RESIDENTS of a once-quiet Darlington street say their lives are being blighted by a new housing development which is progressing without any regard for their concerns.

The Esh Group is behind the 76-home estate on the brownfield site of the former Eastbourne School, off Yarm Road.

Councillors approved the development as it will help plug a shortfall in affordable housing in Darlington, but existing residents have had to suffer the effects of a series of building blunders.

These include one resident having his coal bunker and adjoining garden wall knocked down and another two properties having their fences damaged.

But the main concern among the residents whose properties back onto the new estate is that the new houses are being built at least four foot higher than the existing homes on The Causeway.

This means that even the ground floor windows of some of the new houses overlook the established properties’ land, fuelling residents’ concerns about privacy and potential flooding from water running down into their homes and gardens.

Esh has submitted a planning application to Darlington Council to alter the ground levels but building work is already well underway on the higher ground.

The council’s planning committee deferred its decision on whether to allow the land alterations until they have visited the site for themselves.

Lawrence Craggs, a resident of The Causeway who spoke at Wednesday’s planning committee meeting, conceded that the new houses are unlikely to be pulled down but he questioned why they were allowed to continue being built when the higher land level had not been approved.
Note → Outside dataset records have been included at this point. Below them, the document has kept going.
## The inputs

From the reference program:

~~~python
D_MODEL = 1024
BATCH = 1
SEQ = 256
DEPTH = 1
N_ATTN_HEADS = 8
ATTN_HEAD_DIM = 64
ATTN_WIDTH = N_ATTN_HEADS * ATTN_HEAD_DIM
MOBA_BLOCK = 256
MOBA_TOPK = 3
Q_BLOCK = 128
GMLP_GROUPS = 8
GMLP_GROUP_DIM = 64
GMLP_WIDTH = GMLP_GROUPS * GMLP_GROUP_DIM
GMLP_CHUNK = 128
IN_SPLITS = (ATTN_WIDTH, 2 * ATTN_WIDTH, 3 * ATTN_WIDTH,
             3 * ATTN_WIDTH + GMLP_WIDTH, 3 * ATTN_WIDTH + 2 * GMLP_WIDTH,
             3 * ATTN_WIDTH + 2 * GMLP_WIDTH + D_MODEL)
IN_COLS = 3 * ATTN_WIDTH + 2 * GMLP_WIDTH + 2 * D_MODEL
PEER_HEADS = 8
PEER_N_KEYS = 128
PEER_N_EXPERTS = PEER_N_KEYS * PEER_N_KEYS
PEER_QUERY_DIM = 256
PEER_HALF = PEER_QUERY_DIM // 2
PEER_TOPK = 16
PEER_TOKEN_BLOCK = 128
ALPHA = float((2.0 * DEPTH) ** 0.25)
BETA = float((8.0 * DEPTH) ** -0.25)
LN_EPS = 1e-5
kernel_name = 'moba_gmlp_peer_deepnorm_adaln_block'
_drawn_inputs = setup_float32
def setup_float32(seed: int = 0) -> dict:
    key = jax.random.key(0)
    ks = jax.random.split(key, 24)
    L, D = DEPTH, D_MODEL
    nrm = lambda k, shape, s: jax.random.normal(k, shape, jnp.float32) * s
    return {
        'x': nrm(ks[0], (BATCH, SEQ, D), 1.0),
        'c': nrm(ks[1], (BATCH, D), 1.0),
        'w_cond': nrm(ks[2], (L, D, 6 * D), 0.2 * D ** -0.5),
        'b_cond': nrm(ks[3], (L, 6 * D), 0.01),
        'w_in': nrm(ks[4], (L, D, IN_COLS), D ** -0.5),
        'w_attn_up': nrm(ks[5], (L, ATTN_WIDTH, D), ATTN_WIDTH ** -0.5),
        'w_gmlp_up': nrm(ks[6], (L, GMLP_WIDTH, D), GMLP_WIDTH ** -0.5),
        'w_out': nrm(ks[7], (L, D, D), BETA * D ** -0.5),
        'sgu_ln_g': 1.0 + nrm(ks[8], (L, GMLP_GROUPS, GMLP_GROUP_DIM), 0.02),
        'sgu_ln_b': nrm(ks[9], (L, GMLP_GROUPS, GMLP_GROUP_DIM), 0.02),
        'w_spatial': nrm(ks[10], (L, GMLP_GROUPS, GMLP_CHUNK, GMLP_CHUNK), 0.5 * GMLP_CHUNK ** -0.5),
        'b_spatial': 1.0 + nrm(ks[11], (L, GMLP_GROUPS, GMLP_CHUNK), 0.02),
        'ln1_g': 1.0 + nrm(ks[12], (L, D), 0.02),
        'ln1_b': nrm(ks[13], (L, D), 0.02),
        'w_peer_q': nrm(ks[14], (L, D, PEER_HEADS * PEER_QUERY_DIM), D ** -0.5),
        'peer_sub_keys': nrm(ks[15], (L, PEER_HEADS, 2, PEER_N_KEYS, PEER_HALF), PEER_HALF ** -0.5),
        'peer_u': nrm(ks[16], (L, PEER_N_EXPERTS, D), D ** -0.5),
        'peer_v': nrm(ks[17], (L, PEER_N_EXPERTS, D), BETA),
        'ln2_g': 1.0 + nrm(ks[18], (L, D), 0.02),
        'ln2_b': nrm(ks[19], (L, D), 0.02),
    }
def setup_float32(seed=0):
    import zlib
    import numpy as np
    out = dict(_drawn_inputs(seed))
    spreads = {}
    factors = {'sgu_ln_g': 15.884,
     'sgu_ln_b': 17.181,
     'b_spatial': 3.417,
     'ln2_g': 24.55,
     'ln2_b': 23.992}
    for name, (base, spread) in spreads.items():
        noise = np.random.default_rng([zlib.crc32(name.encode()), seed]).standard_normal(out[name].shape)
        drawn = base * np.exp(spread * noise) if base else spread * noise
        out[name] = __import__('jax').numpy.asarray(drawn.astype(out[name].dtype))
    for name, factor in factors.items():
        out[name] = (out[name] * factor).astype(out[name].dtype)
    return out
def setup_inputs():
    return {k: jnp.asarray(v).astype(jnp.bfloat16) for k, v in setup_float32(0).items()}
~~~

He said: “Our idea is that they have altered the land level so they didn’t have to get rid of all the rubble; they just flattened it down and built on top of it.”

Mr Craggs’s wife, Judith, added: “We just assumed the houses would be built at the same level as the school was, why should it be any different?

“We have been treated really shabbily; they have completely ignored us as if we are absolutely nothing.”

The Craggs' neighbour Tom Clarey shares their view.

His garden and bungalow is dwarfed by the new homes being built alongside his garden.

“We are mostly retired round here,” he said. “We bought a bungalow for the quiet and the privacy and we are losing all that.

“It is destroying people’s lives and they just don’t care.”

No one from Esh was available for comment.